A Secretaria de Estado da Saúde do Amazonas demitiu e investiga a médica ginecologista Michelle Chechter, que trabalhava na maternidade Instituto da Mulher Dona Lindu, em Manaus, por aplicar nebulização de hidroxicloroquina como tratamento para covid-19.

 Pelo menos uma paciente morreu após o procedimento, conforme a secretaria. A mulher morta depois da nebulização havia acabado de dar à luz. A pasta informou que o tratamento não faz parte dos protocolos terapêuticos do Instituto Dona Lindu “nem de outra unidade da rede estadual de saúde, ainda que com o consentimento de pacientes ou de seus familiares”, diz nota da secretaria. O bebê passa bem.
Conforme a pasta, “o procedimento tratou-se de um ato médico, de livre iniciativa da profissional, que não faz mais parte do quadro da maternidade, onde atuou por cinco dias”. O comunicado diz também que “tão logo tomou conhecimento do ato, a Secretaria de Estado de Saúde do Amazonas determinou abertura de sindicância e o afastamento da profissional”
A morte da paciente Jucicleia de Sousa Lira, 33, ocorreu em fevereiro, mas somente agora foi tornada pública. A secretaria diz que a médica passou a fazer parte da equipe em 3 de fevereiro “após contratação em regime temporário pela secretaria junto com outros 2,3 mil profissionais de saúde, via banco de recursos humanos disponibilizados ao Estado pelo Ministério da Saúde”.
A secretaria afirma que uma outra paciente sobreviveu à nebulização de hidroxicloroquina. “Conforme o instituto informou à secretaria, duas pacientes foram submetidas ao tratamento de nebulização de hidroxicloroquina. Ambas assinaram termo de consentimento, como relatado em prontuário. Uma das pacientes veio a óbito e a outra teve alta. Todas as informações sobre o atendimento estão registradas em prontuário”, afirma a pasta.
O texto diz ainda que a secretaria e o instituto não compactuam com a prática de “qualquer terapêutica experimental de teor relatado e não reconhecida e entendem que tais práticas não podem ser atribuídas à unidade de saúde, que tem como premissa o cumprimento da lei e dos procedimentos regulares, conforme os órgãos de saúde pública e os conselhos profissionais”.
A paciente de Manaus não é a primeira a morrer depois de passar por nebulização de hidroxicloroquina. Em março, três pacientes que passaram pelo procedimento morreram durante o tratamento em Camaquã, no Rio Grande do Sul. A nebulização foi aplicada no Hospital Nossa Senhora Aparecida, que, assim como a maternidade de Manaus, informou que o procedimento não faz parte de seus protocolos.

Bolsonarista e olavista

Para surpresa de ninguém, a médica ginecologista é bolsonarista, olavista e negacionista da pandemia.

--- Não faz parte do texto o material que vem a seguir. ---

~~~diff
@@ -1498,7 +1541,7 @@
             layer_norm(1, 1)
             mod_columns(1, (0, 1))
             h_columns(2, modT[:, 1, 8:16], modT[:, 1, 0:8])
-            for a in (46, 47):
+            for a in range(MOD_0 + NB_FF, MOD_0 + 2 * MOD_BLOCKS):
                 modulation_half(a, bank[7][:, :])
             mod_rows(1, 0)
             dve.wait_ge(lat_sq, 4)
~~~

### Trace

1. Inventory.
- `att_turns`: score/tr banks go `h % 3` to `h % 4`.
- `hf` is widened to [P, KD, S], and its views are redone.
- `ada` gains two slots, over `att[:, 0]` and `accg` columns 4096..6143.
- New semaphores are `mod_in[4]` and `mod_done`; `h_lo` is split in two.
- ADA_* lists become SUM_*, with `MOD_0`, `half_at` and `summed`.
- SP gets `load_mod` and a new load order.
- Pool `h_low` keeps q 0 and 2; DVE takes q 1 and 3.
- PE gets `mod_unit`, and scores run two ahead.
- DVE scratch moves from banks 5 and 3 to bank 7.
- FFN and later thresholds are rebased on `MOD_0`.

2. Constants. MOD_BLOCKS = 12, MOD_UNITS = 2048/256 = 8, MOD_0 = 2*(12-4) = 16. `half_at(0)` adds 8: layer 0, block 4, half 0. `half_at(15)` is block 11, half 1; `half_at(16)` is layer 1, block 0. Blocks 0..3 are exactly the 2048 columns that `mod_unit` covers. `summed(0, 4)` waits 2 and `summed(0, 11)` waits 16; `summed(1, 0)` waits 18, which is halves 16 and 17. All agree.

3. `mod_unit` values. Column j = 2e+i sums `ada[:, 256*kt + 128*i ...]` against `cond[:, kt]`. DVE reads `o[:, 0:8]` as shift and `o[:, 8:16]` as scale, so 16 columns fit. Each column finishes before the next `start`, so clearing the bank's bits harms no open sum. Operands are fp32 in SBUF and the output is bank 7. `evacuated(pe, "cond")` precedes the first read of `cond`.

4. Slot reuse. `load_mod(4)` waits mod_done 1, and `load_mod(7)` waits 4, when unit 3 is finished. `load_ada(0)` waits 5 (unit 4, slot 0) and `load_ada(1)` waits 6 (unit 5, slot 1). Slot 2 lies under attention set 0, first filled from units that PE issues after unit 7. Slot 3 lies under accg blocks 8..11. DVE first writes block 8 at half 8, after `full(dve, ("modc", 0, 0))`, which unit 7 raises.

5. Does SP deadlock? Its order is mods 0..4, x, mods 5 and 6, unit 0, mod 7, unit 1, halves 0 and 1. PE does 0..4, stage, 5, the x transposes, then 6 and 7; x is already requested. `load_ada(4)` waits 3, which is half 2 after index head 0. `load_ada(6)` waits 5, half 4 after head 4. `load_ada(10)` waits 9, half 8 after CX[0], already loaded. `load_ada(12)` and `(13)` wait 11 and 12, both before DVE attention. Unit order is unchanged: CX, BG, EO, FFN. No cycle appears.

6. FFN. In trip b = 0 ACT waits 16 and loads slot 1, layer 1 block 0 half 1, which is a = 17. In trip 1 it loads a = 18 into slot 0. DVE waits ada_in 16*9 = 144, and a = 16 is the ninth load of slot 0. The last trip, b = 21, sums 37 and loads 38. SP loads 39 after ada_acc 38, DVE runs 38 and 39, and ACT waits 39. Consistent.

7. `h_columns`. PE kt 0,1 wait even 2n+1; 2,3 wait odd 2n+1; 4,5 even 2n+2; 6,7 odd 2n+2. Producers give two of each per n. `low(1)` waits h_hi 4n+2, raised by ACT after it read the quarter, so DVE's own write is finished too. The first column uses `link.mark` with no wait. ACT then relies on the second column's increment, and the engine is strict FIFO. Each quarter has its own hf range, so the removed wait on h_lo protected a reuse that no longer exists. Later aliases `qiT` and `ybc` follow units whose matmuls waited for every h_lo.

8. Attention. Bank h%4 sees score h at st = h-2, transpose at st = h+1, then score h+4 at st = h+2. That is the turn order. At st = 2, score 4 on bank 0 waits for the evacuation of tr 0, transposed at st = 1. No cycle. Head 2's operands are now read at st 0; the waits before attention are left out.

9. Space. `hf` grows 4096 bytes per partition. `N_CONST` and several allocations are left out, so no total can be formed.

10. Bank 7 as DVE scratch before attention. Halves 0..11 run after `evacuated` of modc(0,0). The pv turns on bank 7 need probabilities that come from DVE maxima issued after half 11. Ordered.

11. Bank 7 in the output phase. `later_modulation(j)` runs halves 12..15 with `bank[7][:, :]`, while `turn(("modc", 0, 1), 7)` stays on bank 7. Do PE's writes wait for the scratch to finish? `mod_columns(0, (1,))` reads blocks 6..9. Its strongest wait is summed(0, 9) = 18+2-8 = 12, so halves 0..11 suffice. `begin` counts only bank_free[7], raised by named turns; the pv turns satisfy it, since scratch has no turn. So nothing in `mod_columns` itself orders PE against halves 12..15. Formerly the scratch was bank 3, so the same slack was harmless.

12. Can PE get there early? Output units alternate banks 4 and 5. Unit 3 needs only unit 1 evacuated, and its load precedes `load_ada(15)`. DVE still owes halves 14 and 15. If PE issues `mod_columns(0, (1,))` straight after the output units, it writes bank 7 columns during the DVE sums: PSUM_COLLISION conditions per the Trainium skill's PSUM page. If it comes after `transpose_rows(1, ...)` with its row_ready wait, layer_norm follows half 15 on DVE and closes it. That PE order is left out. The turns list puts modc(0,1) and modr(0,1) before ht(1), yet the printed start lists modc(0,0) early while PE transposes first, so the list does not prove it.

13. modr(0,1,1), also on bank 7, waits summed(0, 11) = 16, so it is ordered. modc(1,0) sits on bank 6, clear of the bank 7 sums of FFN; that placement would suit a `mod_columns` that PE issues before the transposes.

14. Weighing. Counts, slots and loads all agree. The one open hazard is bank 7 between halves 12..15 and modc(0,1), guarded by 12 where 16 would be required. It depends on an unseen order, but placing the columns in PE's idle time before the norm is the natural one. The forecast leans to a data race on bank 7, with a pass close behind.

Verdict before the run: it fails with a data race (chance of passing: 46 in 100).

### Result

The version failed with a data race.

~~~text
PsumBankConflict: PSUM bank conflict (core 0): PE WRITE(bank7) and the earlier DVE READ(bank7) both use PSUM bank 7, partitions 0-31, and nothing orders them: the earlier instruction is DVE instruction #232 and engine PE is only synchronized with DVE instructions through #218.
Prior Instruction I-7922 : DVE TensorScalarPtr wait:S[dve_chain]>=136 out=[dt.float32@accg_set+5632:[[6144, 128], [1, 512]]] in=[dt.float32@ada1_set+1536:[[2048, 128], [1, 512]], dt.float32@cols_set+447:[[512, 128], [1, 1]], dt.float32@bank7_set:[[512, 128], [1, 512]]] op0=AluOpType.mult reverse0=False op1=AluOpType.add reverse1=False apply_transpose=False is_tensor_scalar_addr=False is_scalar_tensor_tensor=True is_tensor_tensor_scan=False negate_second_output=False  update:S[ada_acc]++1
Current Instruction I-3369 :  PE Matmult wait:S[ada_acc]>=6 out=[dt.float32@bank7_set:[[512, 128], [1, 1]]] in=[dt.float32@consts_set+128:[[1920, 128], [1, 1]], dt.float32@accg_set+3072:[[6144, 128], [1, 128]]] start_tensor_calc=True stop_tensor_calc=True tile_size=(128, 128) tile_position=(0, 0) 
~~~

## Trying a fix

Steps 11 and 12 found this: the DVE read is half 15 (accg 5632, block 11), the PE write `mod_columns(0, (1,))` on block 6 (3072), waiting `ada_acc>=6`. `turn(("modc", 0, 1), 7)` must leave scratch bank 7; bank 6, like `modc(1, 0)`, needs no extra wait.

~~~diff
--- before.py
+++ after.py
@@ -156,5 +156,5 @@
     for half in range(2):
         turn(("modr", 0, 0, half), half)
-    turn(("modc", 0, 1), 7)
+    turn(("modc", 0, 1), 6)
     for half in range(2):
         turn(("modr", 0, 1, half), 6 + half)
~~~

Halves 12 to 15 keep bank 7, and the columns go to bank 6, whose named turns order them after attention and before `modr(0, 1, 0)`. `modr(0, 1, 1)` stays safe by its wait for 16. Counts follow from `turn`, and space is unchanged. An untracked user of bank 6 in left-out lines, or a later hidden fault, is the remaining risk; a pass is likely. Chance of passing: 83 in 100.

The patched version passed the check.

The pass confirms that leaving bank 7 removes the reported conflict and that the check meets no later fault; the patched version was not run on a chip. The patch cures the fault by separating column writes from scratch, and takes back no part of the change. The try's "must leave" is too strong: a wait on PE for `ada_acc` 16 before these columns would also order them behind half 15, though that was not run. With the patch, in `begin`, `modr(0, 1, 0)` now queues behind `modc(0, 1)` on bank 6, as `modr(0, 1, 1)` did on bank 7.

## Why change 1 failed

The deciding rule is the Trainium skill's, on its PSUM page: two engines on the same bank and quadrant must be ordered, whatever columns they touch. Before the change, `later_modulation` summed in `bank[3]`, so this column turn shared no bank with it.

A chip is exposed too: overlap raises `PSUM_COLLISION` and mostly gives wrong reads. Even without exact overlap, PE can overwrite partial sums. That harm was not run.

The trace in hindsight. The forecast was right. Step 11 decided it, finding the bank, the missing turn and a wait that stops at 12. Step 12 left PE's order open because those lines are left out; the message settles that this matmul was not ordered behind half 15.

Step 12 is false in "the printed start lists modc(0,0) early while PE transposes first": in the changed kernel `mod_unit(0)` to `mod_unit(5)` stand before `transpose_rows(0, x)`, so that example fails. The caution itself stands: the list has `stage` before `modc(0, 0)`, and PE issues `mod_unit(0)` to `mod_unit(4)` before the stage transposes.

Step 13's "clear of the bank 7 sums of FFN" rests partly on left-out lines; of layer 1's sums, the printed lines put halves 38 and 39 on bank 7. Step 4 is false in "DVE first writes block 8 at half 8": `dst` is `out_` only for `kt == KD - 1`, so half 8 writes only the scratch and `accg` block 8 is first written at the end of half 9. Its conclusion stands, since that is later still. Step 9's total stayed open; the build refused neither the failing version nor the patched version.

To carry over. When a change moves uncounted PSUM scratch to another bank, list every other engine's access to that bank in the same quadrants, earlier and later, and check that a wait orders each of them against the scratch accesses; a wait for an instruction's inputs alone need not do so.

Posts de seu Twitter mostram a ideologia da médica “cidadã de bem”.

Defensora do “tratamento precoce”, ela também militava contra o isolamento social nas redes sociais.

Ela apagou seu perfil no Twitter após a revelação de que usou o método e foi demitida do hospital em Manaus.

Nas mídias sociais, ela compartilhava também as fraudes do ídolo bolsonarista Didier Raoult, um dos principais defensores do “tratamento precoce” que fraudou resultados sobre cloroquina para obter financiamento do governo.

Em um documento que pediu para a paciente Lucicleia assinar, autorizando o uso do tratamento, ela também citou Vladimir Zelenko, alvo de uma investigação de um procurador federal por ter mentido que seu estudo sobre cloroquina havia recebido o respaldo da FDA.

A médica ignorou todas as boas práticas da medicina: usou o tratamento sem aprovação ética de pesquisa (exigência legal no Brasil) e não informou sobre os riscos da medicação (exigido pelas normas do Termo de Consentimento Livre e Esclarecido).

Autorização assinada por Jucicleia, paciente que morreu após nebulização de cloroquina. Foto: arquivo pessoal

Segundo a Folha, ela teria justificado a um dos pacientes que a cloroquina sofre oposição política por ter apoio de Bolsonaro.